§ Supplied data:

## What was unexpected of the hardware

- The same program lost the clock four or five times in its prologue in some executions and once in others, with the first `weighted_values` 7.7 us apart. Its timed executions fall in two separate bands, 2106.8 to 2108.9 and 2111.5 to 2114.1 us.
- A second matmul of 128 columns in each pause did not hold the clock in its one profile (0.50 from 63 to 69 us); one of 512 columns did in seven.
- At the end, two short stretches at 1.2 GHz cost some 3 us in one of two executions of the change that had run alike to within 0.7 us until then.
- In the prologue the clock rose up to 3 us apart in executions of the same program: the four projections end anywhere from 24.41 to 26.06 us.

---

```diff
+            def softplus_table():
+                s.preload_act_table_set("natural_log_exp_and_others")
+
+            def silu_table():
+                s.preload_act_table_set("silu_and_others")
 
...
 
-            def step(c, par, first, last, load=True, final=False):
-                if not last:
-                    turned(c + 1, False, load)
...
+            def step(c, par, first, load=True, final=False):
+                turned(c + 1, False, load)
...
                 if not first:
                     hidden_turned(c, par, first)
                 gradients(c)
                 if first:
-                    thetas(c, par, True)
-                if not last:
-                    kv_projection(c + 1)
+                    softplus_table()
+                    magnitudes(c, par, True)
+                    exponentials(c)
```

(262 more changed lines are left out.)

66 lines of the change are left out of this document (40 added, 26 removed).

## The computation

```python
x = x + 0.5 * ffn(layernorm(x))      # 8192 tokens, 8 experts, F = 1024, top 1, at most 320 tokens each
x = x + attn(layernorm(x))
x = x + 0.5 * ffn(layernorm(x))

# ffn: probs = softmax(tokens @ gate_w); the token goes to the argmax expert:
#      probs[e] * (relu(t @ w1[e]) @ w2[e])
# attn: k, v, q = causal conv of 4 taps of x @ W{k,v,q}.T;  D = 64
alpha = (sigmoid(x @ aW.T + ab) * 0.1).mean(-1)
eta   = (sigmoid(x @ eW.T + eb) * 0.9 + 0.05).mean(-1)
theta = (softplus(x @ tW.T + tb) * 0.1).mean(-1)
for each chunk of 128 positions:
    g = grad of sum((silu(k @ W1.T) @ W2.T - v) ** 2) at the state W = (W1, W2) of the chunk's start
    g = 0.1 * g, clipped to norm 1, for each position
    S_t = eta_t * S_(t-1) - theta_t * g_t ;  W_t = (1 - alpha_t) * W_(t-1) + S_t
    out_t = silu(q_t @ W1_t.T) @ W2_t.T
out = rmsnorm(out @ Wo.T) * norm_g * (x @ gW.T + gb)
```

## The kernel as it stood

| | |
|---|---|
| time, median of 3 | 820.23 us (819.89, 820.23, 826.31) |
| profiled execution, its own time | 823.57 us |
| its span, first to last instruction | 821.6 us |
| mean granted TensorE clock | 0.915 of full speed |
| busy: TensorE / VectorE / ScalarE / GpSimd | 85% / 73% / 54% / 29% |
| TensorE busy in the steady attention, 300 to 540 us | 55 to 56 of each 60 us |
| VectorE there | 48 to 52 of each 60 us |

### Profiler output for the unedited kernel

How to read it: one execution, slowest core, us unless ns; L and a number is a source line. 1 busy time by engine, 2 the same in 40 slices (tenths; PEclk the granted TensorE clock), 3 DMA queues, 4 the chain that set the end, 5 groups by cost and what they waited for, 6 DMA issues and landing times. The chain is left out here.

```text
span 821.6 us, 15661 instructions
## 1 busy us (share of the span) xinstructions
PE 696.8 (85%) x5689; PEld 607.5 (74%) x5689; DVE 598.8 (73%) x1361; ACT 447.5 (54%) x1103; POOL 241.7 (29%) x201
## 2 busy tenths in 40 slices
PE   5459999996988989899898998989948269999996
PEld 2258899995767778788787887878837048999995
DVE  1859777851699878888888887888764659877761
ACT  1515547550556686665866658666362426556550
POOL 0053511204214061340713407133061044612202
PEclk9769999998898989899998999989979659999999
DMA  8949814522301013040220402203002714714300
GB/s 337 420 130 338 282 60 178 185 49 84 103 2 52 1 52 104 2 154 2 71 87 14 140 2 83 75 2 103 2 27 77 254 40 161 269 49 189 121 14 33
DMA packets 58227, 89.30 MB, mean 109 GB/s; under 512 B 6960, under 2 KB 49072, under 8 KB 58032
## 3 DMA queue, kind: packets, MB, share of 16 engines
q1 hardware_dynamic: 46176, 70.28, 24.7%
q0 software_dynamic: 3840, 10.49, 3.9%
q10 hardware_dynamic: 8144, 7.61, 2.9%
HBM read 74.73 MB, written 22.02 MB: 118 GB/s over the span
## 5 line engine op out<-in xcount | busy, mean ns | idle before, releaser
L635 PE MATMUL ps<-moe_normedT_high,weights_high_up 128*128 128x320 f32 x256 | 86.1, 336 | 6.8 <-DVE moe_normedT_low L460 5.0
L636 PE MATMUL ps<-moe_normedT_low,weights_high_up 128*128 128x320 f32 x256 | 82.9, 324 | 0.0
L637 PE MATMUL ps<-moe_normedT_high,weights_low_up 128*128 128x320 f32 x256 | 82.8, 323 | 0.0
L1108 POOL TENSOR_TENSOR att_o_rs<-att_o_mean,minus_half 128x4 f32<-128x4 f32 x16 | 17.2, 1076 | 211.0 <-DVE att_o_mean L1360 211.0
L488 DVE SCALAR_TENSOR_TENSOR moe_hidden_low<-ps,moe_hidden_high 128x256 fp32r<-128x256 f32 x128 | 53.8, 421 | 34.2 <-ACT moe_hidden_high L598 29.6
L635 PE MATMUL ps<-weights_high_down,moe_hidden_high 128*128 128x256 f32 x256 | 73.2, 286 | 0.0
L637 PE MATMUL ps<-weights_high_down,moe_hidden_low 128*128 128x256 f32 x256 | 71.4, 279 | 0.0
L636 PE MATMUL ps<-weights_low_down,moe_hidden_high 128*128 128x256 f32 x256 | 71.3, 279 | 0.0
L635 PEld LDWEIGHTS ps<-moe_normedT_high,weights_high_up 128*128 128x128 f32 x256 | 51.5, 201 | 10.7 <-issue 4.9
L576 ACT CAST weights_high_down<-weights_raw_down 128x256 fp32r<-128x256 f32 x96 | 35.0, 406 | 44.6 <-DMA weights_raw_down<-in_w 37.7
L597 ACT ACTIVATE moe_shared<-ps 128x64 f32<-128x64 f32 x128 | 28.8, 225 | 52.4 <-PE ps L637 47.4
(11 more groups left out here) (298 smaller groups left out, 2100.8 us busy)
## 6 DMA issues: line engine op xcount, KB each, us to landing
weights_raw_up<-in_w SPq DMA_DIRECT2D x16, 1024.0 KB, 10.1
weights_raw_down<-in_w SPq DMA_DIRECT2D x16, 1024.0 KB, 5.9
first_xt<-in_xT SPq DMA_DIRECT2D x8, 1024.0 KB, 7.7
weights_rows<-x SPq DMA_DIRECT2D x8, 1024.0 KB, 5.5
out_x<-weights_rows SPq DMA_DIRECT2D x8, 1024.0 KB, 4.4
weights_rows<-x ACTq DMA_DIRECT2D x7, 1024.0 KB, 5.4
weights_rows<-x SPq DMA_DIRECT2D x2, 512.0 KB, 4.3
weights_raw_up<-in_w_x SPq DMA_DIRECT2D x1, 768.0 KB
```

§ Task item: An exact copy of the lines above between the line holding "full speed |" and the line holding "### Profiler output for the unedited kernel", inclusive, is the whole answer.

§ Task solution:
| mean granted TensorE clock | 0.915 of full speed |
| busy: TensorE / VectorE / ScalarE / GpSimd | 85% / 73% / 54% / 29% |
| TensorE busy in the steady attention, 300 to 540 us | 55 to 56 of each 60 us |
| VectorE there | 48 to 52 of each 60 us |

### Profiler output for the unedited kernel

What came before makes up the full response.